Basic Local Alignment Search Tool (BLAST) [https://en.wikipedia.org/wiki/BLAST (biotechnology)] is a method (and a program) that allows searching in sequence databases. These databases can contain whole-genome sequences, a set of genes or proteins, or any other DNA sequences of interest. The method takes in one or several query sequences (e.g. the predicted protein-coding genes of a genome assembly, check de novo genome assembly section), and tries to align them in the sequences of the provided database (e.g. the nucleotide sequence database of NCBI). When it finds corresponding matches (similar sequences), it reports the name of the match, the respective percentage of identity, length of the alignment, query coverage, e-value, and other important scores. It is worth noting that these matches may be partial, both on the query side and the database side. That is, if searching with a 100 bp query sequence, it is not given that the matching region will cover the entire 100 bp query sequence. This is important when using it to search for genes. Therefore, it is important to post-process the results to be able to infer homology relationships from the alignment. The BLAST tool enables the user to set criteria on the results, such as lower values for e-value, query coverage, etc, which will reduce the number of reported hits. BLAST can be used to align nucleotide to nucleotide sequences (BLASTn), protein to protein (BLASTp), protein to nucleotide (tBLASTn) or nucleotide to protein (BLASTx).

BLAST is commonly available online as a tool on sites offering access to sequence data. The most well known site is the NCBI website. BLAST can also be downloaded and installed as a command line tool on Windows, Linux and Mac. For local BLAST a database has to be generated beforehand. This database can be any set of sequences/genome(s) of interest. Public databases (e.g. non-redundant database or uniprot database), are available for download in this ftp.

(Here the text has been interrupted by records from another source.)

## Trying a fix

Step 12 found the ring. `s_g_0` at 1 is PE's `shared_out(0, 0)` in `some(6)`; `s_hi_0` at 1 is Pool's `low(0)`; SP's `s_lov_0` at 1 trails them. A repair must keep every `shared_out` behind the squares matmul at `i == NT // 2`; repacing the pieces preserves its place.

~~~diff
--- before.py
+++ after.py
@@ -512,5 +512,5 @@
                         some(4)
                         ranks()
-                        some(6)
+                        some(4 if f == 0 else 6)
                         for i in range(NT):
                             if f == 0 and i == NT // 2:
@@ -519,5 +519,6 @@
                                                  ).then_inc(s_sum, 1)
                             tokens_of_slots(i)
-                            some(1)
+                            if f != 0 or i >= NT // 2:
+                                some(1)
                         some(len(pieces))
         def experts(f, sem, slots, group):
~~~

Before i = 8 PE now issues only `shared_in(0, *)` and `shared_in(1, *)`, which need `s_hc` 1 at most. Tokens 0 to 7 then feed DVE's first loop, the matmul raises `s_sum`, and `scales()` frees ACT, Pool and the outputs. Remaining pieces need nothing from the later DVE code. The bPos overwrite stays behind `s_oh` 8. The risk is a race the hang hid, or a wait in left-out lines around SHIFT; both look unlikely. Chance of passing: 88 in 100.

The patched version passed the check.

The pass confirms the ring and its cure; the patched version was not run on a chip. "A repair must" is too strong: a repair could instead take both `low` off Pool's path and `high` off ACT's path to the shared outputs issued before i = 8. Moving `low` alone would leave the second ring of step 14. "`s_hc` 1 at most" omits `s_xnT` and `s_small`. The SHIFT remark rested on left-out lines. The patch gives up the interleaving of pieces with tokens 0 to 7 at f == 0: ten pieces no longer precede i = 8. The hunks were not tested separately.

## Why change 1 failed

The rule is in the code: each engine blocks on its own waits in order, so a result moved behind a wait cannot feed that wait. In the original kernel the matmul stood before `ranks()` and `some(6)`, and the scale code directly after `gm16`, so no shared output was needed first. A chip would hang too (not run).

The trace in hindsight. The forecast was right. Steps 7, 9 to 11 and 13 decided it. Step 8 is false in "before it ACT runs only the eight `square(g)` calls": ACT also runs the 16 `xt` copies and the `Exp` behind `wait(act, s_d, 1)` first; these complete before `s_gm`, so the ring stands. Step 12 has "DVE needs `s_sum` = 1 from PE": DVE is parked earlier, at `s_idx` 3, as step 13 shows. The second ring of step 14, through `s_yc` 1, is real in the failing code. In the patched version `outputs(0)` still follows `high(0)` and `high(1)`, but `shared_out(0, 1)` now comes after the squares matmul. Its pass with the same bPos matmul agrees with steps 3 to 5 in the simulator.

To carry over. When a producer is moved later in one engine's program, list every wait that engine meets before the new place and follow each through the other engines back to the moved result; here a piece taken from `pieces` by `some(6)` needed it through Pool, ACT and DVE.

Reciprocal Best Hits (RBH) are a common proxy for orthology in comparative genomics. A RBH is defined as when two sequences, each from its own genome, find the other as the best scoring match when searched for in the other genome. That is, if a BLAST search is done between the set of genes from genome A towards a database comprising the genes from genome B, and vice-versa, and genes A1 and B1 are the best hit of each other in both cases, they are RBHs.

ePCR or insilico PCR

ePRC aims at emulating the process of PCR using WGS data. This is done by searching for a set of specific primers in a genome, and then examining the lengths and directionality to ensure that the result would be a valid PCR product. This can then be used as a method for detecting the presence and absence of a gene. This is primarily done today as a means of emulating serotype finding in some species.